The ratio of bullshit to money, in other words, has not been favorable. “Then came the money through a plug,” Bada$$ writes on the new album, “it’s a shame this ain’t enough.” The first three tracks of B4.DA.$$ form a loose narrative. The album begins with the excellent “Save the Children,” which features a confident Bada$$ gliding over a sermonic sample that suggests that we should, well, save the children. The introlude, “Greenbax,” slyly picks up where the opener leaves off, with actual children boasting: “selling candy, getting money, making the greenbacks.” If it isn’t obvious here that Bada$$ is leveraging a serious complaint against late capitalist culture (he laughs off being called a Marxist), then everything becomes pellucidly clear on “Paper Trail$,” the album’s third and best track. “Cash ruins everything around me,” Bada$$ mopes before sing-songing, “It’s the dollar, dollar bill/ It’s the dollar bill that kills y’all.”

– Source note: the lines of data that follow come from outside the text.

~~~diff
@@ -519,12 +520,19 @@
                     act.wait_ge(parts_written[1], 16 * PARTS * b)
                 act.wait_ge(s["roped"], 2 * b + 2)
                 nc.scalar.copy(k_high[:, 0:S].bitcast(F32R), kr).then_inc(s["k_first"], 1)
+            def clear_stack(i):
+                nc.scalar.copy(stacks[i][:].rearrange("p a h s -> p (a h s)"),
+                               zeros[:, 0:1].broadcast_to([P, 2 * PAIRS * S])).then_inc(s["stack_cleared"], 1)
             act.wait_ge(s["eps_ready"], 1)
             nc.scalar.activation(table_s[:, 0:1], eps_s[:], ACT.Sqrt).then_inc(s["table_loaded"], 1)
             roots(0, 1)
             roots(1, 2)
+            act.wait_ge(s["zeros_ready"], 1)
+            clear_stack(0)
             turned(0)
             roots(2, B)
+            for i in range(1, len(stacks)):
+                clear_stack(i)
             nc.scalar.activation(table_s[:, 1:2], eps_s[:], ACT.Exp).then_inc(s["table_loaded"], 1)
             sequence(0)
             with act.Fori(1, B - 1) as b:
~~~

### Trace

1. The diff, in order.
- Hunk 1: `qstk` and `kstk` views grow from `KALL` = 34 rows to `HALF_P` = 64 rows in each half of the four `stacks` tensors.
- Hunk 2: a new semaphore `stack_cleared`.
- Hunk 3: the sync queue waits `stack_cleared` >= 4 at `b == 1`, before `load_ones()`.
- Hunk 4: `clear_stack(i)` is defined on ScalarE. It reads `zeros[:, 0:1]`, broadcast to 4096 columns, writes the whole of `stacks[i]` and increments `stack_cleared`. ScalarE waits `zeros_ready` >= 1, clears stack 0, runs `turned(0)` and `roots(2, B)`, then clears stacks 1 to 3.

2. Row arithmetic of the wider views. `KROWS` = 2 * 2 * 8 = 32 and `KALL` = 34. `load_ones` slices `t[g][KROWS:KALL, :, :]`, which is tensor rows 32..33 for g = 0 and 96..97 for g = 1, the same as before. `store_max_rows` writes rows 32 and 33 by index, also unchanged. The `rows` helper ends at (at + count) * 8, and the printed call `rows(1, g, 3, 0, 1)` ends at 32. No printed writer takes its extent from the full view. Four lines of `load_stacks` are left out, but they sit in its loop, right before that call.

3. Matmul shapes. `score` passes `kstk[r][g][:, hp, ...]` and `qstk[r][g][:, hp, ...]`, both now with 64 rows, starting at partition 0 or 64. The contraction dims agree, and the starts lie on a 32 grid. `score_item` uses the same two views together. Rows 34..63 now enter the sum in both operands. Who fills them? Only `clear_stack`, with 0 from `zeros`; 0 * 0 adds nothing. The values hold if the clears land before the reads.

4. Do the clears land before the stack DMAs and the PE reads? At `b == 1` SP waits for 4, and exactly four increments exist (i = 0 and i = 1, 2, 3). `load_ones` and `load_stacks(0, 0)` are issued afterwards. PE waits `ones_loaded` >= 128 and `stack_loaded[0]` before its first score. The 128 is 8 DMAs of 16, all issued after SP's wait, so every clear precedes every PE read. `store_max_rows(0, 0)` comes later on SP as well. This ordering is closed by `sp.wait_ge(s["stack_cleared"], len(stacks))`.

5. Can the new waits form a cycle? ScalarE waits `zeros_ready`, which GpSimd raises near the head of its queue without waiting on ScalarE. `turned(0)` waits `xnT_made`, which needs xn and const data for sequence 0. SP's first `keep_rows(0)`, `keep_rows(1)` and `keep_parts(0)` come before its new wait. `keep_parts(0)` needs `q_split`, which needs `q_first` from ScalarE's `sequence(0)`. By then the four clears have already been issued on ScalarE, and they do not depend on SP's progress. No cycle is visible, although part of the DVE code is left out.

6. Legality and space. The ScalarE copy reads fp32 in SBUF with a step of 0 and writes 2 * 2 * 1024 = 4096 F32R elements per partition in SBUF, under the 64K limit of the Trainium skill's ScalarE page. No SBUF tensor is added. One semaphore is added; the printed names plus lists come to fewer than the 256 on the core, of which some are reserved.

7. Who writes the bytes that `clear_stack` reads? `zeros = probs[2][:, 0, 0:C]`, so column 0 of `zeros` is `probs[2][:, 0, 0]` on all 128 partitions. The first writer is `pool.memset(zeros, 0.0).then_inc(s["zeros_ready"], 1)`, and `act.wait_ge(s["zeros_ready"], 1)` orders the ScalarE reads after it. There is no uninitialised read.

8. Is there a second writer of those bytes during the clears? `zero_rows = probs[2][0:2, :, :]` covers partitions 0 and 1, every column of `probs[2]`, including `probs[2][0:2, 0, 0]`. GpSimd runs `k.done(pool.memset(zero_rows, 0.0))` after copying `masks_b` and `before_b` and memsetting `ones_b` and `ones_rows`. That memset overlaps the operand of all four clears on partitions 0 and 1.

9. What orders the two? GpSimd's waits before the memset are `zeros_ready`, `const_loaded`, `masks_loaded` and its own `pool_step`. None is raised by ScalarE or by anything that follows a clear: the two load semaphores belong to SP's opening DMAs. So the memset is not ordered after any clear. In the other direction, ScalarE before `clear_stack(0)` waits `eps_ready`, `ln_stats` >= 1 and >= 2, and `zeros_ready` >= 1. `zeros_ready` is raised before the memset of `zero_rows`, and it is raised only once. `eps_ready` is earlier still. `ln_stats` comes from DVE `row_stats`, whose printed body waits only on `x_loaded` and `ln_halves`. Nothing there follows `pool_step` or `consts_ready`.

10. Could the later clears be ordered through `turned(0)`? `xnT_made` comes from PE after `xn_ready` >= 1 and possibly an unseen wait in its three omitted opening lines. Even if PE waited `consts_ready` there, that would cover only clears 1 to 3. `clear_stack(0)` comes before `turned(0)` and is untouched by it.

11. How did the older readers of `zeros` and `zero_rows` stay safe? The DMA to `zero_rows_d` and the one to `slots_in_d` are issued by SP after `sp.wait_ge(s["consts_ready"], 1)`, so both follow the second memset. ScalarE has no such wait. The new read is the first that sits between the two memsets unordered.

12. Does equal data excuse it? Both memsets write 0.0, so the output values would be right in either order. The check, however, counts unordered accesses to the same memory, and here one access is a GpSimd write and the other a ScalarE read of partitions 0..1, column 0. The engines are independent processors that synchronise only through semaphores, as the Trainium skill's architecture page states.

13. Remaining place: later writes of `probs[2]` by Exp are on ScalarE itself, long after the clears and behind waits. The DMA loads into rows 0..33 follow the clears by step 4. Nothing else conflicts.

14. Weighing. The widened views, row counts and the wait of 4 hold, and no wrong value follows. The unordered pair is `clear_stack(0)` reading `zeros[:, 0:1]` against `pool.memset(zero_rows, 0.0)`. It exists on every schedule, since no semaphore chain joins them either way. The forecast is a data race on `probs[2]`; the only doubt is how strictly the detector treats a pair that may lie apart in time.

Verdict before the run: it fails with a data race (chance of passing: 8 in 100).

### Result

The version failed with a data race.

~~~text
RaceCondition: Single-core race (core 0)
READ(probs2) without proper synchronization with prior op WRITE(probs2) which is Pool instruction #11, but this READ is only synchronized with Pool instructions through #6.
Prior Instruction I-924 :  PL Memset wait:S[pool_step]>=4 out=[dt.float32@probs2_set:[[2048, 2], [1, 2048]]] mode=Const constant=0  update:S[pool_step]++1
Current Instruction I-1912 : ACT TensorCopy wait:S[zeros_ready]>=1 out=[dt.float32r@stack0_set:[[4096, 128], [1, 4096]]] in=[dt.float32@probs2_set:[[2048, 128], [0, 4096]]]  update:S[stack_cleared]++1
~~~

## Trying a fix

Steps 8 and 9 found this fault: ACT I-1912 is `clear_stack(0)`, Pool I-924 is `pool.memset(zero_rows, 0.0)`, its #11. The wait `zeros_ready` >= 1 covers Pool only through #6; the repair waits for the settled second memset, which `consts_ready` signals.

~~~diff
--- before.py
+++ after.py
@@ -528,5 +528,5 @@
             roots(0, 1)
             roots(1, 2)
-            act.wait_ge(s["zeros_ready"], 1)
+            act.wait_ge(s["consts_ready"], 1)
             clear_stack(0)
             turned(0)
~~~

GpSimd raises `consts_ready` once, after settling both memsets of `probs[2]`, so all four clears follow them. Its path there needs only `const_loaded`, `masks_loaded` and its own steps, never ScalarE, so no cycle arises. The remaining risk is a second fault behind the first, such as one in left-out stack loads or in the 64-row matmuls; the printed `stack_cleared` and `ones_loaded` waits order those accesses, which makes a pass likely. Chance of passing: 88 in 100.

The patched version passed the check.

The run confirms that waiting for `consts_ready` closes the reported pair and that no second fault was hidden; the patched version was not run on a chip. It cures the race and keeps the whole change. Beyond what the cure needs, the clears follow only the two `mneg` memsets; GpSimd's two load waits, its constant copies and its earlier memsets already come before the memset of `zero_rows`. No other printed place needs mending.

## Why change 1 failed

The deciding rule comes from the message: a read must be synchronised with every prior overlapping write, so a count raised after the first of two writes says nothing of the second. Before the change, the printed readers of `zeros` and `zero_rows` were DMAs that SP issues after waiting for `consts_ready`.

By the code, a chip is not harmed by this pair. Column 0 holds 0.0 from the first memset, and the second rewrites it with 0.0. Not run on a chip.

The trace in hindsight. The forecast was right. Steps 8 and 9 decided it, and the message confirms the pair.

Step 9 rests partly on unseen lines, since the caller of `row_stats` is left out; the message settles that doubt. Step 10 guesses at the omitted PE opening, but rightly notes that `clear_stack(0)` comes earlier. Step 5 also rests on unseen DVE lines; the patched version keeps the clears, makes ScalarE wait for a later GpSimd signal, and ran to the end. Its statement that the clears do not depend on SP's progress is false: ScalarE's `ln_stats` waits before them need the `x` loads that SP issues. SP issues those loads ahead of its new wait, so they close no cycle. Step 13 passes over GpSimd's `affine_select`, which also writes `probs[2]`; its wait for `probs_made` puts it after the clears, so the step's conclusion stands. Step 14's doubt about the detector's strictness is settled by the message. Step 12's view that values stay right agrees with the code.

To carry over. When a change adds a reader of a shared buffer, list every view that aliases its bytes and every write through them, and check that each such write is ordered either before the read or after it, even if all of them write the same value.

Then he follows it up with another amazing letter. “Piece of Mind” — which alludes to Nas’ “One Love,” a prison letter song from Illmatic — begins with a recording of Bada$$ talking to his friend who is presumably in jail; by the end of the second verse, the track has become a love letter to NYC, with sidelong references even to competitor rappers like Schoolboy Q. The nearly narrative quality of the track is so welcoming and enjoyable that it has almost an adverse effect on the remainder of the record. It’s a curious problem that the best disciples of Biggie and Nas, like Pusha T, too often shy away from narrative. If I have one major complaint about B4.DA.$$, it’s the lack of storytelling.

One complaint I don’t have: the production doesn’t bother me overmuch. In almost every review of a Joey Bada$$ record, you’ll find the critic grandstanding about the life or death of “boom-bap” production. On B4.DA.$$, this discussion doesn’t really register. From DJ Premier to Statik Selektah, nearly every producer on the album manages to deepen and broaden the decidedly throwback sound, which is routinely solid if never mind-blowing. The one question mark is Chuck Stranger’s insane, swirling “Escape 120,” which almost sounds like a Prodigy track. I honestly can’t tell you whether it’s amazing or terrible.

No, B4.DA.$$ is not Illmatic; nor are conditions in rap favorable for such an album. And, anyway, Bada$$’s 1999 was already shocking enough for a debut. It’s clear, though, that this album represents a major progression for Joey Bada$$. After the suicide of his friend Capital Steez — the young and talented if (justifiably) paranoiac rapper who provided Pro Era with much of its symbology — Bada$$ shifted to a more aggressive flow that betrayed his youth. On Summer Knights in particular, the pain caused by his friend’s death plainly manifested as anger. This is no longer the case. B4.DA.$$ represents an empathetic step forward, one where the most complex themes in rap — race, money, friendship — rub shoulders in every track.